What the task asks
For the material below, output exactly the span from the line with "to step 31." to the line with "33 are reordered.", including both, and nothing besides.

Data supplied below:

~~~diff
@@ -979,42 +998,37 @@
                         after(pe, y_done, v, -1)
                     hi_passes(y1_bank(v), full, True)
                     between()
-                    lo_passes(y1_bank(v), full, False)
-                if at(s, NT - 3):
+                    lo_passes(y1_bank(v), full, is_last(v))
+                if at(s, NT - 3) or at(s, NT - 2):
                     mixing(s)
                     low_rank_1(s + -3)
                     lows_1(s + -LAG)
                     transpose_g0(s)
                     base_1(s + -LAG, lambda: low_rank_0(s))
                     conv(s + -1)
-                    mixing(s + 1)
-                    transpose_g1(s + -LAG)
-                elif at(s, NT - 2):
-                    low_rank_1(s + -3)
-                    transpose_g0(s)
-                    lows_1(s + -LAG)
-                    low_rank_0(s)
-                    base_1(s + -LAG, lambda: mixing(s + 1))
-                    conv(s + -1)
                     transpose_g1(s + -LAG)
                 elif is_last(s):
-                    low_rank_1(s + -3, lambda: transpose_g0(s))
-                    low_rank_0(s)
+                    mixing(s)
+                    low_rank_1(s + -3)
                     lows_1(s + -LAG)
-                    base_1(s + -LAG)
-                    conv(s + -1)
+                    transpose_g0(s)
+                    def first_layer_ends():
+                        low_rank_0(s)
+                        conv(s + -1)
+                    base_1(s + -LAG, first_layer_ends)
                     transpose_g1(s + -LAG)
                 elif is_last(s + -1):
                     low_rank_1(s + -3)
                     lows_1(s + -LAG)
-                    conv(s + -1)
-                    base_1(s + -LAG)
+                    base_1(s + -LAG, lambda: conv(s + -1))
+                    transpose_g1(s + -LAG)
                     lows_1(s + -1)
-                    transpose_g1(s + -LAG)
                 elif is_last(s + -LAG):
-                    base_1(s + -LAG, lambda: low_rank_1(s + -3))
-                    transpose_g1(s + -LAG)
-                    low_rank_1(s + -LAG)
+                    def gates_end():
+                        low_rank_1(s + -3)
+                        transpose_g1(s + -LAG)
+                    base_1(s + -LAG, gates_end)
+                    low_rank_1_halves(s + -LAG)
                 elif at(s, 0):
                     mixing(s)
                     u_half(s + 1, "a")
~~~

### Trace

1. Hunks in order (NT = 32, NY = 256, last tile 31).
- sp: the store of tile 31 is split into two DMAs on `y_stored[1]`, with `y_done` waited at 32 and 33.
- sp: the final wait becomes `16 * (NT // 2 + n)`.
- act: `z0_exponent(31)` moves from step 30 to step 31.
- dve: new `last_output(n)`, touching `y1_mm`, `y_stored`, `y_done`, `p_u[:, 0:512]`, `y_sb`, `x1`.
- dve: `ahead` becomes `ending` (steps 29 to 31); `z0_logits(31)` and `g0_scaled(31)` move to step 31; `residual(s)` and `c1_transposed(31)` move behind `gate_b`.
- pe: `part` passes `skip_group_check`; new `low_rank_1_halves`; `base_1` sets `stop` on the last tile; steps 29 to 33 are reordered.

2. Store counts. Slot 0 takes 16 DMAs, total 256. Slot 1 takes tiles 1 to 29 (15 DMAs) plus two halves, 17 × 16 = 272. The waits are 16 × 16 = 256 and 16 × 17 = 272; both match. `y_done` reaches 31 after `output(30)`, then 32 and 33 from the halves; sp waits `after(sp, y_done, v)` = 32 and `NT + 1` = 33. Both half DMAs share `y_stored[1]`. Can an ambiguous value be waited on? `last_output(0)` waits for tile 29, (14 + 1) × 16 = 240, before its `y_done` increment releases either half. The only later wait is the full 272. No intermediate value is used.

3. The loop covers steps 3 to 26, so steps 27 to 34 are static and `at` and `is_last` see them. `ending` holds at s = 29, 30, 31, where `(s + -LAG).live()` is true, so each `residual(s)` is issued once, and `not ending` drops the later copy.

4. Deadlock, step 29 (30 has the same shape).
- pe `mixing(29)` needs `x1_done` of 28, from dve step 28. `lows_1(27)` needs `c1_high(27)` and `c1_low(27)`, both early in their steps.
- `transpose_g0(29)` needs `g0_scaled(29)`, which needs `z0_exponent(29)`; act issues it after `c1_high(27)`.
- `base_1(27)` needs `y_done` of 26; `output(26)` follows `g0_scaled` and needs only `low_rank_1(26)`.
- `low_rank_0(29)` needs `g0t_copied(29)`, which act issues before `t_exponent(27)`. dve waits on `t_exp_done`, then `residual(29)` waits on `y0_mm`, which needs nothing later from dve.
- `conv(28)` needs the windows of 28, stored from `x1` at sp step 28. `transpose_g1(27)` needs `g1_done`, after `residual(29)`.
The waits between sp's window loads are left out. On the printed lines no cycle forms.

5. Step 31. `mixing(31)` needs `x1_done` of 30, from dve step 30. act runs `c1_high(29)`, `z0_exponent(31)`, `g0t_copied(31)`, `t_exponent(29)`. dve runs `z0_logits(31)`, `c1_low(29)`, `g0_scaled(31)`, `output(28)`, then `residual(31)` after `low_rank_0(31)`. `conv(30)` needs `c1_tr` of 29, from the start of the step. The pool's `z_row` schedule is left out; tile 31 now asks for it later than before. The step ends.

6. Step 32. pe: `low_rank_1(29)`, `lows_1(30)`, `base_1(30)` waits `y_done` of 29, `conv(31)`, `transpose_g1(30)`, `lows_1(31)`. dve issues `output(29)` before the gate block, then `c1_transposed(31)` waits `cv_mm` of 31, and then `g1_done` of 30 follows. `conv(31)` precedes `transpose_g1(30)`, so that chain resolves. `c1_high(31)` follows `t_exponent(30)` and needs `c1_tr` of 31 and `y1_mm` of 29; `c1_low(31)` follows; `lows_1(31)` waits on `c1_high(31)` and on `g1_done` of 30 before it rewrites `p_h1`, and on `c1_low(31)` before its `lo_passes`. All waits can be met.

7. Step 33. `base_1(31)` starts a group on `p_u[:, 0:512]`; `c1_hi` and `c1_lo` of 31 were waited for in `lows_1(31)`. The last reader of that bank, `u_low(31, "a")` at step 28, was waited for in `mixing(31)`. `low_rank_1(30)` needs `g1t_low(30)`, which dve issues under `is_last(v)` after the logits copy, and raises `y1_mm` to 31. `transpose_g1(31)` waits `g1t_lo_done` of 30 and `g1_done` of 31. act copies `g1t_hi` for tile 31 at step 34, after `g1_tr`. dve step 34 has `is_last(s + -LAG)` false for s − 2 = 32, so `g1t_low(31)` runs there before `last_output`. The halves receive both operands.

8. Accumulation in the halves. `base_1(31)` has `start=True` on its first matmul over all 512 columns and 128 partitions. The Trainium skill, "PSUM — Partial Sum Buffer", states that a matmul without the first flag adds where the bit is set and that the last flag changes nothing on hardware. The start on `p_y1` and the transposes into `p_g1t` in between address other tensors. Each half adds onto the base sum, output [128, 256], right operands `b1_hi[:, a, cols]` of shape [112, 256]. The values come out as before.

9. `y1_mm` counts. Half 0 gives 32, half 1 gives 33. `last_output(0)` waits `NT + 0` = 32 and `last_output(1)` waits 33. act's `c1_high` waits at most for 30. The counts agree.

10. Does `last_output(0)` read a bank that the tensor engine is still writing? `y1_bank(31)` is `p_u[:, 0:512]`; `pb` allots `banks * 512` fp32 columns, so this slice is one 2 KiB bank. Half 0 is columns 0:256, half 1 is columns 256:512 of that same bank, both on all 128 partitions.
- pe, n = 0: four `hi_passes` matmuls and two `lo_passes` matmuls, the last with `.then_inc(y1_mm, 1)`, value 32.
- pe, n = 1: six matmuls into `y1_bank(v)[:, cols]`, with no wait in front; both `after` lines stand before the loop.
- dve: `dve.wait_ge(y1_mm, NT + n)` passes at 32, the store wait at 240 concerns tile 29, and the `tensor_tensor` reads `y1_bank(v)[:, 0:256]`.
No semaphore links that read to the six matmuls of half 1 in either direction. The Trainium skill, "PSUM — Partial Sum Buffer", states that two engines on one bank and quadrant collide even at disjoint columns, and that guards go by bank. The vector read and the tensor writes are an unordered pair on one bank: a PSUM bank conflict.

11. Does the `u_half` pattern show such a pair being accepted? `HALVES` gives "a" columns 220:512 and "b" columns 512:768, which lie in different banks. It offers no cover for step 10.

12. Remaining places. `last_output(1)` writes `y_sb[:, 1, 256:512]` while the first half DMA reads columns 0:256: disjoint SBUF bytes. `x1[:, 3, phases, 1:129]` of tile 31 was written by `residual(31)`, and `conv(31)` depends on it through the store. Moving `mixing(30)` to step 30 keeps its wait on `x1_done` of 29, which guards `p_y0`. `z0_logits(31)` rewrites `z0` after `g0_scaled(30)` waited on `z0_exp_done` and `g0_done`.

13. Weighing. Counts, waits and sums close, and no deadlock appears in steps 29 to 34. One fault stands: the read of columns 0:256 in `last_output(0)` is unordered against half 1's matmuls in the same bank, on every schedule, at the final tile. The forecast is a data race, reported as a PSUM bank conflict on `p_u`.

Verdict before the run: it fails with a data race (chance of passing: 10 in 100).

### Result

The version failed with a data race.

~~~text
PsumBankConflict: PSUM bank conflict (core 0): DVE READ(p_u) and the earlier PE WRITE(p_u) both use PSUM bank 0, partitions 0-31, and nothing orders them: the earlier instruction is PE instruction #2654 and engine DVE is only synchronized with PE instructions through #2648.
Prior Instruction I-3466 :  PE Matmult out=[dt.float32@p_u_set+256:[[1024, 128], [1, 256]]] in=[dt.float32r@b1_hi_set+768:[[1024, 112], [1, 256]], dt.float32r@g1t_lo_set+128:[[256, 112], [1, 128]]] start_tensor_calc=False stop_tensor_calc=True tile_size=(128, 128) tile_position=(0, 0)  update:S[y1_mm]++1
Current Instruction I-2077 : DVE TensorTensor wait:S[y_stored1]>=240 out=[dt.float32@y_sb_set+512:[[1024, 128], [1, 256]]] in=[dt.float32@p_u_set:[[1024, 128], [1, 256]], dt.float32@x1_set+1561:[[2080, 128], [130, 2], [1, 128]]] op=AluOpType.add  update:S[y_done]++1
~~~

End of Data supplied.

Task response
- act: `z0_exponent(31)` moves from step 30 to step 31.
- dve: new `last_output(n)`, touching `y1_mm`, `y_stored`, `y_done`, `p_u[:, 0:512]`, `y_sb`, `x1`.
- dve: `ahead` becomes `ending` (steps 29 to 31); `z0_logits(31)` and `g0_scaled(31)` move to step 31; `residual(s)` and `c1_transposed(31)` move behind `gate_b`.
- pe: `part` passes `skip_group_check`; new `low_rank_1_halves`; `base_1` sets `stop` on the last tile; steps 29 to 33 are reordered.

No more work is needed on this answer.